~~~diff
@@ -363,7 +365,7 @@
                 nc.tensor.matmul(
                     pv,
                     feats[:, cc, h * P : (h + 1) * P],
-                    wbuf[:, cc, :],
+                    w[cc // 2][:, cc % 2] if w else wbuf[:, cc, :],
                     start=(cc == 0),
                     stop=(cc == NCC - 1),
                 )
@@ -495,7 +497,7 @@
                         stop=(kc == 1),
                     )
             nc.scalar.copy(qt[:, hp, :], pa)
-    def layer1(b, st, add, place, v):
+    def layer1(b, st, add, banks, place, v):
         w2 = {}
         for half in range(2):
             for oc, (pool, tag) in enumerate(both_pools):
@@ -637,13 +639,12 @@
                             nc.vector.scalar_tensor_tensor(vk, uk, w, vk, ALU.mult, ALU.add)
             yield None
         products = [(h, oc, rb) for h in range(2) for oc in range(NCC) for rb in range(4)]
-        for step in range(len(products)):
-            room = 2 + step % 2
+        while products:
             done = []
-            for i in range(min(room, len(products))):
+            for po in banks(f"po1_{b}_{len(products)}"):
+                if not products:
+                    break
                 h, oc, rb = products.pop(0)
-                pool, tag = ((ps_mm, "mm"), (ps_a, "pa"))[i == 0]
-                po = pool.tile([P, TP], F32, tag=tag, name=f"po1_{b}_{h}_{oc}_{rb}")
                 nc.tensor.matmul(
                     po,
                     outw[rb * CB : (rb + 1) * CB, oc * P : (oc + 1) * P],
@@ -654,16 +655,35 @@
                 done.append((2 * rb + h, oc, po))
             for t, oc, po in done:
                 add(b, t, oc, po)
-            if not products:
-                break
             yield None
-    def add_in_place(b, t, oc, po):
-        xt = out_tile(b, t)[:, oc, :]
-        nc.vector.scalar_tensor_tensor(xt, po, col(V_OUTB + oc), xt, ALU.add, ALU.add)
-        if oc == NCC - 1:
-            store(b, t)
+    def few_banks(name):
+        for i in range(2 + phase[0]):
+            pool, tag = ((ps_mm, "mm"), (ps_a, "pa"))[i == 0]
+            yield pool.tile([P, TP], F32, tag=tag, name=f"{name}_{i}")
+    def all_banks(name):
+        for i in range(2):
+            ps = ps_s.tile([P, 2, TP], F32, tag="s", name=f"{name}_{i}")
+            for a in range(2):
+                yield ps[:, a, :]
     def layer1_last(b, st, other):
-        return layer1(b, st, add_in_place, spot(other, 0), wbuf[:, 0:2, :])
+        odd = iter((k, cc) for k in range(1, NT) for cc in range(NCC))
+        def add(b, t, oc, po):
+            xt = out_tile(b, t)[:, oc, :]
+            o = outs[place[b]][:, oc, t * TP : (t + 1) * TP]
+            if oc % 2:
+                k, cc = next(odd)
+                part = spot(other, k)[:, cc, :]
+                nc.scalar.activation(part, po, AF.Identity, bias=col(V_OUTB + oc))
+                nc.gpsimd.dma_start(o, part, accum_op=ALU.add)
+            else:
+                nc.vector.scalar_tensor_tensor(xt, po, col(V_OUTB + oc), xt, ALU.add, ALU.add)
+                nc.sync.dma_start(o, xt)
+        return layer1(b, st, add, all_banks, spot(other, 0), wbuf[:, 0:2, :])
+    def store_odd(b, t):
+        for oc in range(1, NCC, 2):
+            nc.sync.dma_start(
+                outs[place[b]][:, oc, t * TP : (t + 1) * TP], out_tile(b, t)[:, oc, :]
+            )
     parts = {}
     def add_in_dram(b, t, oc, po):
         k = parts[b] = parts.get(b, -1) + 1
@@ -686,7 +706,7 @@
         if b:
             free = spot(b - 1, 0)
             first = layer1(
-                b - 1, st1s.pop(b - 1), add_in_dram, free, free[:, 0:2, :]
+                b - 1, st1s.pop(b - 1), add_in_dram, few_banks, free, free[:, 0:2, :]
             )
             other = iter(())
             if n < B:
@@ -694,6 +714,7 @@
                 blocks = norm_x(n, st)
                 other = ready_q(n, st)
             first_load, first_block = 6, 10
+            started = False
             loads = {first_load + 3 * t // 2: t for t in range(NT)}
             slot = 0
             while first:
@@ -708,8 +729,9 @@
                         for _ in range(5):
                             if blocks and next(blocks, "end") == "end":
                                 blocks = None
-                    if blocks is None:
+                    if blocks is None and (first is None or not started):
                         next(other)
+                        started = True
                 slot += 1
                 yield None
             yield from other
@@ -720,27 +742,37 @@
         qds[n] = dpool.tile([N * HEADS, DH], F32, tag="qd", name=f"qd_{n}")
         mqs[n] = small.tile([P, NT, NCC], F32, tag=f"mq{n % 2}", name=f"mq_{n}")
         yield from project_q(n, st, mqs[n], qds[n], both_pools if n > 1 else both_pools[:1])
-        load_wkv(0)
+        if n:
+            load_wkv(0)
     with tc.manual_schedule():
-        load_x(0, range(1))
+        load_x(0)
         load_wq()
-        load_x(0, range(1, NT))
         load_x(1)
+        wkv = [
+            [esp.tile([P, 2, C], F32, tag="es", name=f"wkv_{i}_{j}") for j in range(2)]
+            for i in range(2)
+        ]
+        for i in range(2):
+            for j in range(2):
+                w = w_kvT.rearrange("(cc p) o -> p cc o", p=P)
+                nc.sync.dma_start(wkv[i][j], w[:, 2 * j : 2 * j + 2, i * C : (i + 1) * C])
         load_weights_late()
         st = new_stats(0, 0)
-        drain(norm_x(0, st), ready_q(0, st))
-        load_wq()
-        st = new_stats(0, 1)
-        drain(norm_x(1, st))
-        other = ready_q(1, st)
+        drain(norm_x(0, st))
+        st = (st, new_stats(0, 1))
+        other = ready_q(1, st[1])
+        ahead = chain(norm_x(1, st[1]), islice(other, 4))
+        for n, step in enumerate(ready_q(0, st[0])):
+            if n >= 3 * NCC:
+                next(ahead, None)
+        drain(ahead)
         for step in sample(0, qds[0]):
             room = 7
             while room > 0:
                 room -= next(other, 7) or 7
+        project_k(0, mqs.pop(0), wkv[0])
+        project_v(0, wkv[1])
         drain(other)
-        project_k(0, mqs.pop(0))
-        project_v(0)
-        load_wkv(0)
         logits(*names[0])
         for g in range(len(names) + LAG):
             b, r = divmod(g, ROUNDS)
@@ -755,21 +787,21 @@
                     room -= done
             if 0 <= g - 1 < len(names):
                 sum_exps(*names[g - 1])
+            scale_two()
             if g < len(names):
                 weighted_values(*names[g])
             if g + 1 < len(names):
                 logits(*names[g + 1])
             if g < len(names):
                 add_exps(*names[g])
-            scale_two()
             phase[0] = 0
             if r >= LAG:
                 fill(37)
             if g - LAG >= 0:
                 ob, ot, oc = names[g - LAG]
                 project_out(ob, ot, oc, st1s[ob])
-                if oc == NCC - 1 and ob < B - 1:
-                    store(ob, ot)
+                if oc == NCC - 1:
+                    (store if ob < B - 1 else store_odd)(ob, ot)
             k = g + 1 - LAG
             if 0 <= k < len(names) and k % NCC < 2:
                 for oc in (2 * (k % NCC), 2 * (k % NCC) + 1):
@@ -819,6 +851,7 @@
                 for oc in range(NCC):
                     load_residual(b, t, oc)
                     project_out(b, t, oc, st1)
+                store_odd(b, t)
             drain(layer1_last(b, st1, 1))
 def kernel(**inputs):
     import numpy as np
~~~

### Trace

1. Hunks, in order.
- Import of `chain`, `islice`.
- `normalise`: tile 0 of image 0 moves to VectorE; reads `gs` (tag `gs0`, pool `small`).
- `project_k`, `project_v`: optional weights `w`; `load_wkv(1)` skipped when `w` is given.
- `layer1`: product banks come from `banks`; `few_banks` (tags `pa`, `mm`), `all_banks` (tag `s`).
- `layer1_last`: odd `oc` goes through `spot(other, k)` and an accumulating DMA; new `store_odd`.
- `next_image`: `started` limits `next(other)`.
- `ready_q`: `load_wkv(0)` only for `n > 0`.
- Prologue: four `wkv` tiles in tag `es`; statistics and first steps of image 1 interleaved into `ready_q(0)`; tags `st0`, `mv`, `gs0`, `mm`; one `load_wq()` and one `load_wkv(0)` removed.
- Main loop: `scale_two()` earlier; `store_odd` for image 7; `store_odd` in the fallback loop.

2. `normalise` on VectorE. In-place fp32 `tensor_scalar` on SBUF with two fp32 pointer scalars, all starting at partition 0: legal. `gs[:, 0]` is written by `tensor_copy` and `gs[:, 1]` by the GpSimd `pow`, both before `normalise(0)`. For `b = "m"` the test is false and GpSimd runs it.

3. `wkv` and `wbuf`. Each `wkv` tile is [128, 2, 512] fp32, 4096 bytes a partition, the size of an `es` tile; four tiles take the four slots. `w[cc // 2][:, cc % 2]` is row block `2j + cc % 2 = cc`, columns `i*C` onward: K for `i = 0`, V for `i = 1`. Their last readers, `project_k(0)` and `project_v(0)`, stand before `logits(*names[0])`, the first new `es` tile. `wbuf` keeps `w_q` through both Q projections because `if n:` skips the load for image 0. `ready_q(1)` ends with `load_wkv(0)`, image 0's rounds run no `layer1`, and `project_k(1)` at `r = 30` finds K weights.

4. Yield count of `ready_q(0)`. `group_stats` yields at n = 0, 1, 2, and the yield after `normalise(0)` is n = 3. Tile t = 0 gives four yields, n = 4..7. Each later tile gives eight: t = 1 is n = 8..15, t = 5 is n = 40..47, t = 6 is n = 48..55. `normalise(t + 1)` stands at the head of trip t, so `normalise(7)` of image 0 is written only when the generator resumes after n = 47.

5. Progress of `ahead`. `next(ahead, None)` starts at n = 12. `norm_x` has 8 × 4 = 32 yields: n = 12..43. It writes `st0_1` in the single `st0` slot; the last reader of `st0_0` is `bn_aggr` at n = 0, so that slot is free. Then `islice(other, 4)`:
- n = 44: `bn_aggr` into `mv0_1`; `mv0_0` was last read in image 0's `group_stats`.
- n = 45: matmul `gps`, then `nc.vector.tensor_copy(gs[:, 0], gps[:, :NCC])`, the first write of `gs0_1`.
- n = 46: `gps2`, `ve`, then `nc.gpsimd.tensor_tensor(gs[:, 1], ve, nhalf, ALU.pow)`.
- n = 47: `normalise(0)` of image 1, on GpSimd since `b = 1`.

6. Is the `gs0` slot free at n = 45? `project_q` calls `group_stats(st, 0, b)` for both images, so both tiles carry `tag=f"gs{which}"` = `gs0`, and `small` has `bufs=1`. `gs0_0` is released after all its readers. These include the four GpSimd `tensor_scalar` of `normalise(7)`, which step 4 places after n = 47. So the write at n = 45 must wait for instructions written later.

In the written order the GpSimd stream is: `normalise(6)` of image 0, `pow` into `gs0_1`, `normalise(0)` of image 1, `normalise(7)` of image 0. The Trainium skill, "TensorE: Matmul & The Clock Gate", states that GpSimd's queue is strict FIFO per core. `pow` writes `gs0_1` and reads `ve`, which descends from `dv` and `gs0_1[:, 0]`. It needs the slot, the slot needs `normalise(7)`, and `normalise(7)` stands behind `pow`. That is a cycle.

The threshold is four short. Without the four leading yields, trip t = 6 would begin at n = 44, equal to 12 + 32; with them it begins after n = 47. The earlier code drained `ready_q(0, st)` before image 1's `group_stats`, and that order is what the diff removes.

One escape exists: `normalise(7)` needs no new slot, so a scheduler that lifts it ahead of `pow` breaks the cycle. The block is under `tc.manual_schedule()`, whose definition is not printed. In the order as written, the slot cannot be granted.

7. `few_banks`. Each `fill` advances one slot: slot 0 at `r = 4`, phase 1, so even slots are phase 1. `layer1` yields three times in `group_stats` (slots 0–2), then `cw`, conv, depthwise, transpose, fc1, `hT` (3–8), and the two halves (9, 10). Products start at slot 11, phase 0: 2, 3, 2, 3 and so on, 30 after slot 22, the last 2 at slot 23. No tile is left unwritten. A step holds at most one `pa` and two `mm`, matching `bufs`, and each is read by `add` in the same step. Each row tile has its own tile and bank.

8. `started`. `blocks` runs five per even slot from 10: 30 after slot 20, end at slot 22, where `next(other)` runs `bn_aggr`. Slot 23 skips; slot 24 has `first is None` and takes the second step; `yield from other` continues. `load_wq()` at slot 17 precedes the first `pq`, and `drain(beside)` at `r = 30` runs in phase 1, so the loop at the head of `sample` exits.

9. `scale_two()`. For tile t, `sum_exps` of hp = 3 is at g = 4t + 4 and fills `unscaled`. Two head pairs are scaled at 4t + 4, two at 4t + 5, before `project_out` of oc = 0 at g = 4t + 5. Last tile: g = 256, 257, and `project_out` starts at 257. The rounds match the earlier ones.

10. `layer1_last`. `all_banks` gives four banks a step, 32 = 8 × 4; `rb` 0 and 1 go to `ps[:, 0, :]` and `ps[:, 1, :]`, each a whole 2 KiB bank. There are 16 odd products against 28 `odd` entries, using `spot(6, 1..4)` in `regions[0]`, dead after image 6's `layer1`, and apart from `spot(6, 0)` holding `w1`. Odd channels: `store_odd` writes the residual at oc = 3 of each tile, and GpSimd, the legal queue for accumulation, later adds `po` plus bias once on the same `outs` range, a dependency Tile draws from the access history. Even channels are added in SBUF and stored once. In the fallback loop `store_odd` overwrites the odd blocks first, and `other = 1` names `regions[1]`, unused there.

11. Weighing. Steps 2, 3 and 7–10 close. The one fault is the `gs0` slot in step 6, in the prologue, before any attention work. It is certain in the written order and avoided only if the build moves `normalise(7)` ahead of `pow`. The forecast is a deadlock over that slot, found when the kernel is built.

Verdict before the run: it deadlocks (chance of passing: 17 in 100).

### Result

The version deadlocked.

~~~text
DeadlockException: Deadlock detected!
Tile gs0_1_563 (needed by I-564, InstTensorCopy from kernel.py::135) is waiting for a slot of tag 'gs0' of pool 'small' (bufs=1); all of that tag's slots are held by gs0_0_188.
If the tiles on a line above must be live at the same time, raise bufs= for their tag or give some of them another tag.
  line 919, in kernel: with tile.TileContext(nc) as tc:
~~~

==

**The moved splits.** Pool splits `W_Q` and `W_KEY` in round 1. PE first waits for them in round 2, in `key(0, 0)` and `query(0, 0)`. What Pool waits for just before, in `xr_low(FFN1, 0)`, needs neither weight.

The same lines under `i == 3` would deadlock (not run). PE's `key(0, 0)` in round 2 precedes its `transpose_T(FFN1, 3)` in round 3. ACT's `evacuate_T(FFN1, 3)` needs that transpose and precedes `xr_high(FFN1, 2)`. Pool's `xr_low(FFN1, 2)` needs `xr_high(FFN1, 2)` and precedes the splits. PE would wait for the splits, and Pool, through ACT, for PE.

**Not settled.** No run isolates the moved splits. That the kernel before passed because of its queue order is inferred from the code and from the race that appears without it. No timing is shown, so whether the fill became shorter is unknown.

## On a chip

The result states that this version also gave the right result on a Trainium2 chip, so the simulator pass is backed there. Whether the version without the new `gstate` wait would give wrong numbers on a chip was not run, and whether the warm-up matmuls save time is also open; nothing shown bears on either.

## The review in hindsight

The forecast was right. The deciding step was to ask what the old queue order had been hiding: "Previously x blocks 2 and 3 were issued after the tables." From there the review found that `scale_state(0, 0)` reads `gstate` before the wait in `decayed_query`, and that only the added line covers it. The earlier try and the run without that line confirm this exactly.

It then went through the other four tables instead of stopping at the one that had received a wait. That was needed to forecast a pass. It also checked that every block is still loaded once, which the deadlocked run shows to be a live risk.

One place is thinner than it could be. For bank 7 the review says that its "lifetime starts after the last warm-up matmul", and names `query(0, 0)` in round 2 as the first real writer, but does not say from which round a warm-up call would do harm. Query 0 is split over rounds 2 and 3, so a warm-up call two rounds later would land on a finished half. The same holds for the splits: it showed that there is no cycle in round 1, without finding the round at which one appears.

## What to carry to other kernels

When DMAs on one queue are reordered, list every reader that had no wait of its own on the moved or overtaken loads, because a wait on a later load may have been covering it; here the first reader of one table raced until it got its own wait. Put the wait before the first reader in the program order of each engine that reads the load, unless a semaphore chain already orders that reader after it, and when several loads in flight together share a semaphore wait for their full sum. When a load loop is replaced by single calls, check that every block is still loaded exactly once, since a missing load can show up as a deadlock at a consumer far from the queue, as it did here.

§ **What you need to do**
Of the lines above, retype only those from the line containing "In the written order the" through the line containing "tile and bank.", including both, exactly.

§ **Solution for this task**
In the written order the GpSimd stream is: `normalise(6)` of image 0, `pow` into `gs0_1`, `normalise(0)` of image 1, `normalise(7)` of image 0. The Trainium skill, "TensorE: Matmul & The Clock Gate", states that GpSimd's queue is strict FIFO per core. `pow` writes `gs0_1` and reads `ve`, which descends from `dv` and `gs0_1[:, 0]`. It needs the slot, the slot needs `normalise(7)`, and `normalise(7)` stands behind `pow`. That is a cycle.

The threshold is four short. Without the four leading yields, trip t = 6 would begin at n = 44, equal to 12 + 32; with them it begins after n = 47. The earlier code drained `ready_q(0, st)` before image 1's `group_stats`, and that order is what the diff removes.

One escape exists: `normalise(7)` needs no new slot, so a scheduler that lifts it ahead of `pow` breaks the cycle. The block is under `tc.manual_schedule()`, whose definition is not printed. In the order as written, the slot cannot be granted.

7. `few_banks`. Each `fill` advances one slot: slot 0 at `r = 4`, phase 1, so even slots are phase 1. `layer1` yields three times in `group_stats` (slots 0–2), then `cw`, conv, depthwise, transpose, fc1, `hT` (3–8), and the two halves (9, 10). Products start at slot 11, phase 0: 2, 3, 2, 3 and so on, 30 after slot 22, the last 2 at slot 23. No tile is left unwritten. A step holds at most one `pa` and two `mm`, matching `bufs`, and each is read by `add` in the same step. Each row tile has its own tile and bank.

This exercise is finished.